Count the lines below holding "data" and answer with that number only.

_____

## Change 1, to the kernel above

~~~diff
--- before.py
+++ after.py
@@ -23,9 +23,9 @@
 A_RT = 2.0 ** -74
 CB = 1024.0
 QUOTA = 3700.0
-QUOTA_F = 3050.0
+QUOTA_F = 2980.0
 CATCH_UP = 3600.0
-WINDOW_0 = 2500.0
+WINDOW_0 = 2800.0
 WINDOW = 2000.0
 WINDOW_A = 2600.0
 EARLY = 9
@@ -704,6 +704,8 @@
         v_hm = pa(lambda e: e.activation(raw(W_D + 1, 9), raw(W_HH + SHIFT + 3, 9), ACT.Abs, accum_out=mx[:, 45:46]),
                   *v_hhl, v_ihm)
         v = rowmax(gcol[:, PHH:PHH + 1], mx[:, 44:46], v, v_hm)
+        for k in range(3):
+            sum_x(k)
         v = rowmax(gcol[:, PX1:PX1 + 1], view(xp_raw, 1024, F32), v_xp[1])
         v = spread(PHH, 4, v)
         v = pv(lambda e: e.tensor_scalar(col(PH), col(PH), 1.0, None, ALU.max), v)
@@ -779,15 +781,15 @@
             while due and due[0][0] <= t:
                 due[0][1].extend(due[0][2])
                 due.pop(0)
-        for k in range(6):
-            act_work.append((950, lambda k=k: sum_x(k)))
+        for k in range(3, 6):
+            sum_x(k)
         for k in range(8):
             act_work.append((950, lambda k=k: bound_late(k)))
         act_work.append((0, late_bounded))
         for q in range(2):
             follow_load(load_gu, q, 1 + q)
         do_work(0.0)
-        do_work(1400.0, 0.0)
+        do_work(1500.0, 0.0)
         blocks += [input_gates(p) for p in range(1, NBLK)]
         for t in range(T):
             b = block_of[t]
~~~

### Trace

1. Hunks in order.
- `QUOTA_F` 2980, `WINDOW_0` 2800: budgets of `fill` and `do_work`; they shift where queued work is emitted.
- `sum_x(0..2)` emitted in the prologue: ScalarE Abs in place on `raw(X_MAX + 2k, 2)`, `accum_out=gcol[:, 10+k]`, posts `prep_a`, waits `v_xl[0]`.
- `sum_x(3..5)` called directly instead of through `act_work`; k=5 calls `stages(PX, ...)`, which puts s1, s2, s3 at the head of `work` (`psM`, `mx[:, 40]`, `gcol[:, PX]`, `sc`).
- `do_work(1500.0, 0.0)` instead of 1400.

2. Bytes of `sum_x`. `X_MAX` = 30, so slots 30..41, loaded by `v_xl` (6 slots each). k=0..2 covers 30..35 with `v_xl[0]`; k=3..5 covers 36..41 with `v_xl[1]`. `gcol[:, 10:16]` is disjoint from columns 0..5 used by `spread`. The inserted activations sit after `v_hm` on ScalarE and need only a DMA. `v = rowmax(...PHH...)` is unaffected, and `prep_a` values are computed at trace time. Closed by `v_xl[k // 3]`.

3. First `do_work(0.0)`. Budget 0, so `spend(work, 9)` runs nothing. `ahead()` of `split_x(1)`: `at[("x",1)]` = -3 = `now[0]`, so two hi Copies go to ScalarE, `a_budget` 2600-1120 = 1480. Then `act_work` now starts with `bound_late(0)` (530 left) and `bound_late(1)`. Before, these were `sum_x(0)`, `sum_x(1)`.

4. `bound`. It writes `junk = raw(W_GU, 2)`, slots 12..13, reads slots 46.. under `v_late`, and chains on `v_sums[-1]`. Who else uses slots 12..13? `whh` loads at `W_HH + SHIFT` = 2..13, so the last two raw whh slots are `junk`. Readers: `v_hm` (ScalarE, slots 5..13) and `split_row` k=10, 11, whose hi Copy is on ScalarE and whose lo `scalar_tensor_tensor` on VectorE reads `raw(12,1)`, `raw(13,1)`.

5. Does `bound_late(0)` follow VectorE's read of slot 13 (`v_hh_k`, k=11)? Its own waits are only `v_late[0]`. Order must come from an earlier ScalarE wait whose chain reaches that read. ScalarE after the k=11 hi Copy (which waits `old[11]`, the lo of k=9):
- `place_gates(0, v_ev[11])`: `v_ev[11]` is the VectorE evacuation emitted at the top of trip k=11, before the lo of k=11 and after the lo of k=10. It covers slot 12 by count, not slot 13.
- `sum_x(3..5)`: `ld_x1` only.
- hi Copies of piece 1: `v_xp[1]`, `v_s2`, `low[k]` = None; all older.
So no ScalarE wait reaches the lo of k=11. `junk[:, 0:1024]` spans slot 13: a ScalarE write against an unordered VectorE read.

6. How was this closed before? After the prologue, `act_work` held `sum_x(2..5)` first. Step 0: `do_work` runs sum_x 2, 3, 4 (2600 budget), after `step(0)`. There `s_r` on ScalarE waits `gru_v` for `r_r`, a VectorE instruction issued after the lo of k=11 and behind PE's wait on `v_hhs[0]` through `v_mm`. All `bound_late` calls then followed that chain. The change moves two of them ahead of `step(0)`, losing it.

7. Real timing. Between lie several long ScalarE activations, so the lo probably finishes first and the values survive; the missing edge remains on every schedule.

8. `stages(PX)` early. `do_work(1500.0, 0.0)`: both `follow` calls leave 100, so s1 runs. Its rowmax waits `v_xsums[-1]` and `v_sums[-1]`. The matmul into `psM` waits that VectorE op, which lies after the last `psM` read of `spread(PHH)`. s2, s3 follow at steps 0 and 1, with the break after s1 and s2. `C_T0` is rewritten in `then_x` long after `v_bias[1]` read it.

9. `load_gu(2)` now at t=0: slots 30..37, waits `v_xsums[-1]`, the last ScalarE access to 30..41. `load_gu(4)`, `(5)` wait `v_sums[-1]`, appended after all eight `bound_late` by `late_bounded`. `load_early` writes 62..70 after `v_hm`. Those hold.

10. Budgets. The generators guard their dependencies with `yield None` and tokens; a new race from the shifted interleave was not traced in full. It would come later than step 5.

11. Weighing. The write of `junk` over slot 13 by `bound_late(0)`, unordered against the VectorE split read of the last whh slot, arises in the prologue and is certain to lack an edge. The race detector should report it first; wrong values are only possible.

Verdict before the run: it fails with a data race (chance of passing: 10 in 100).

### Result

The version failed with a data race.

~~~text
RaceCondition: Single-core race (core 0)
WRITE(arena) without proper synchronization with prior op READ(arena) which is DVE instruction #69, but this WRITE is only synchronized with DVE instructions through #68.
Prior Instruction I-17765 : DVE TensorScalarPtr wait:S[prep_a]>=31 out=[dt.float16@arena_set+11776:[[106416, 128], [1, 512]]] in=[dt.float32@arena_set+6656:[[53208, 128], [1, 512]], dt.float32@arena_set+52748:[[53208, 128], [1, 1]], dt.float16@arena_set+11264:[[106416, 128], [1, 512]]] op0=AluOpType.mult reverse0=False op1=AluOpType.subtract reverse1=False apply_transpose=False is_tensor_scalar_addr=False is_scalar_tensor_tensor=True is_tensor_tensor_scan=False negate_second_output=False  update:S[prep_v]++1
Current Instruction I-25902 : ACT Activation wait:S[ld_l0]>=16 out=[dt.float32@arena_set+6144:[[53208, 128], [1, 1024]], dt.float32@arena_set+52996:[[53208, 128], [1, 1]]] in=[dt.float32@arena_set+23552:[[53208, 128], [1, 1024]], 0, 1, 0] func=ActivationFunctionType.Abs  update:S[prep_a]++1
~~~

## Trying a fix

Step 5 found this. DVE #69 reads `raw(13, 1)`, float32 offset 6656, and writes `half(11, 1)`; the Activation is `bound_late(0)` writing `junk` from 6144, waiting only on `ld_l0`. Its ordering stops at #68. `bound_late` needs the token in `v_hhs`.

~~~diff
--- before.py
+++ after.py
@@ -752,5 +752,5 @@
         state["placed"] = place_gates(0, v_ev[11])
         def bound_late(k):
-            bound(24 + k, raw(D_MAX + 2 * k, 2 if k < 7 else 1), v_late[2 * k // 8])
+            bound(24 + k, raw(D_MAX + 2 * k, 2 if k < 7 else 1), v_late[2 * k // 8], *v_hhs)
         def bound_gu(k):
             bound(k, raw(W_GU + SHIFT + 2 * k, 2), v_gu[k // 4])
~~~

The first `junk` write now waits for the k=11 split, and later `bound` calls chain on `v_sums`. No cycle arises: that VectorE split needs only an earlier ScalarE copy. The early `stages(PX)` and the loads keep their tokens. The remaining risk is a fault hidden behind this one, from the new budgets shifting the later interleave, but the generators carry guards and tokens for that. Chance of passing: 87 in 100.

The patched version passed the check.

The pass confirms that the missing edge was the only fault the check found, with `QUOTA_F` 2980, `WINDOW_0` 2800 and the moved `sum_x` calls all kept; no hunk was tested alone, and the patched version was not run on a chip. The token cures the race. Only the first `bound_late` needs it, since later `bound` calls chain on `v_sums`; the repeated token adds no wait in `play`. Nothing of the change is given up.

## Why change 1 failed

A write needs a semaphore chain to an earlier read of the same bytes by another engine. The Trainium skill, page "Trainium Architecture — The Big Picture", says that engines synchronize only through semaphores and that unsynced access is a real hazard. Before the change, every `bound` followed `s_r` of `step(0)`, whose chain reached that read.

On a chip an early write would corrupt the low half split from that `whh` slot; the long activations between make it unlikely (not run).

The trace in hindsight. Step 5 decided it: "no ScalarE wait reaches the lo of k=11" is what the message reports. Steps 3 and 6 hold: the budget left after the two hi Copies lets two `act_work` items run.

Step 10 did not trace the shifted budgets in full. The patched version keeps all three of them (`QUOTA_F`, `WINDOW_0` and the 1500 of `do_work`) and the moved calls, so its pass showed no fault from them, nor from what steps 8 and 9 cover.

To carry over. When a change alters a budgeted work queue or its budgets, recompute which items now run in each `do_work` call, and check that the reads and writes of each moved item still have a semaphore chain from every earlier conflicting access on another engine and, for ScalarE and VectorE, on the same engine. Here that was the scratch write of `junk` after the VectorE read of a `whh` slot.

_____

→ **Exercise output**
2